Por Antón Castro
A veces, en estos tiempos donde vivimos casi a la velocidad
del rayo, se quedan por ahí, orillados, libros excelentes, proyectos muy
aquilatados que nos recuerdan que la literatura puede ser un campo abonado a la
serenidad, a la melancolía, al enigma cotidiano que, de tan desleído, no parece
ni serlo. El poeta y crítico literario, y también dietarista Álvaro Valverde
(Plasencia, 1959), publicaba en Pre-Textos una de esas antologías que son más
que una compilación o una gavilla de versos: el prologuista José Muñoz Millanes
ha ido más allá de una selección al uso y le ha dado una unidad insoslayable a Meditaciones
del lugar. Antología poética 1989-2018, casi treinta años de una escritura
prístina, sumamente elegante, trazada con la exactitud del hombre paciente que
se atreve a soñar con los ojos abiertos, de paseo, o viendo pasar el tiempo, huidizo,
etéreo y a la vez denso en situaciones y aventuras.

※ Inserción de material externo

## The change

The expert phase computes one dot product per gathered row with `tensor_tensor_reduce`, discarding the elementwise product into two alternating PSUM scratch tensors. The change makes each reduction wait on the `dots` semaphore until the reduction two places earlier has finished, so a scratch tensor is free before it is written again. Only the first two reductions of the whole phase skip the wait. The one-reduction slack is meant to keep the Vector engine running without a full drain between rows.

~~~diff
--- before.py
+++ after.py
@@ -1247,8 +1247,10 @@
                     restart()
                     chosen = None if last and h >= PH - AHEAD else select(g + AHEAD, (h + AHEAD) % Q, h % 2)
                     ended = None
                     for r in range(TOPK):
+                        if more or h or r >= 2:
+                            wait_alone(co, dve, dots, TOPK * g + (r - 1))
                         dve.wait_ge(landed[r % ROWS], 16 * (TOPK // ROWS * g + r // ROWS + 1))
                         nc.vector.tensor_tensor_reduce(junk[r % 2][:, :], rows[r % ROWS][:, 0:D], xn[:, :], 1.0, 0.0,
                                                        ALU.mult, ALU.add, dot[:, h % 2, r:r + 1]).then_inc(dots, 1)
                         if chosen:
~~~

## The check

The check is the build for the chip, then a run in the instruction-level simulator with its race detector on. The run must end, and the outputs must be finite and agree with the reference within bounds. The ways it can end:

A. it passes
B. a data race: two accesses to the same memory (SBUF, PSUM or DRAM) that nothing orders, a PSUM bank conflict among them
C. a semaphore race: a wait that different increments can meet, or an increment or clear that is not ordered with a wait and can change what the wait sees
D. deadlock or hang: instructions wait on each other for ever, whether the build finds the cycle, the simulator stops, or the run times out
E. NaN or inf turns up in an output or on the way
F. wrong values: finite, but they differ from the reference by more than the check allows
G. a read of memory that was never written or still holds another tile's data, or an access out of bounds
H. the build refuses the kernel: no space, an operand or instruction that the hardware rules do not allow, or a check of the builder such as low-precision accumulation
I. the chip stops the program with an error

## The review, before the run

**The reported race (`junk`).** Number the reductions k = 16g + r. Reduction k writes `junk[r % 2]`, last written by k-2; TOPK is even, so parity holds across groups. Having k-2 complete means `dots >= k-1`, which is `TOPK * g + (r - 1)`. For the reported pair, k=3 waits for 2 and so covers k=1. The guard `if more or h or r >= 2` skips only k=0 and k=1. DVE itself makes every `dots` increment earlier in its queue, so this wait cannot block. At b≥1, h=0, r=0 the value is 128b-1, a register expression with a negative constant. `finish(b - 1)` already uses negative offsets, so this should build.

Medicaciones del lugar, de entrada, como apunta el
antólogo, ha hurgado en los poemarios de Álvaro Valverde en busca de esos dos
términos en el fondo tan polisémicos: la meditación (y también la
contemplación, el paseo, el hecho de mirar, incluso la introspección
tranquila), y el lugar, que puede ser muchas cosas, la casa, los recuerdos de
infancia, un jardín, una ciudad, pero también el edén, la arcadia o el paraíso,
abrazado a una fascinante naturaleza o a una flora sencilla, casi huesuda o
desnuda.
Álvaro Valverde a veces parece conectar con el armonioso
mundo de Antonio Colinas, con el Luis Cernuda de libros como Ocnos, pero
también con la capacidad de narrar la sugestión de lo cotidiano con la
plasticidad de Eloy Sánchez Rosillo. Y conecta con muchos más, claro, porque en él hay una filosofía de integración, de convivencia, de diálogo. En sus poemas,
siempre existe también una suerte de interlocución consigo mismo (como le
sucede a Luis Cernuda y también a Jaime Gil de Biedma en muchos poemas, e
incluso a Vicente Aleixandre) y una especie de trayecto personal hacia la
experiencia más íntima, en la que convergen el silencio, la lentitud, la
lucidez y la curiosidad.
En el silencio descubre los dones musicales del entorno y de
su propia escritura; la lentitud es una forma de implicarse en la tentativa de
aprehender lo decisivo; la lucidez es un estado de la inteligencia y una
vocación para entender y sentir el entorno con sus alfileres de  paradojas, y la curiosidad es una forma de
juventud permanente y un grito de alegría que no agrede; a veces Álvaro
Valverde va más allá y se atreve a crear monólogos dramáticos y darles voz a
sus múltiples yoes o hacer de voces ajenas y lejanas el diamante sonoro o
cristalino de su propia voz.
Este es un libro unitario, medido, sorprendente. Intenso y
sereno, con resonancia propia y esa suavidad que no es débil ni nada semejante,
sino la del paseante que sabe que no hay mejor manera de existir que sembrar
palabras e imágenes y sensaciones, y someterlas luego al vaivén de un cernedor
que genera espacios, geografías, estados de ánimo, vibraciones, invernaderos de
la emoción. No vamos a recordar todos los libros de Álvaro Valverde, algunos
tan penetrantes como Más allá, Tánger y El cuarto del siroco o A
debida distancia.
Pero sí hay algo más que convendría resaltar: es un poeta de
excelentes primeros versos. O versos-puerta de acceso al misterio. Dice, por ejemplo
«Abro la verja del jardín sin nadie»; «Tiene la muerte una medida exacta»; «Habito
una ciudad de la memoria»: incluso, en un poema que es casi una poética una
buena parte de su poesía, «Territorio del nómada», arranca así: «Busco en vano
un lugar», y cierra con mucha intención: «El viaje ―lo sé― / ha de ser para siempre».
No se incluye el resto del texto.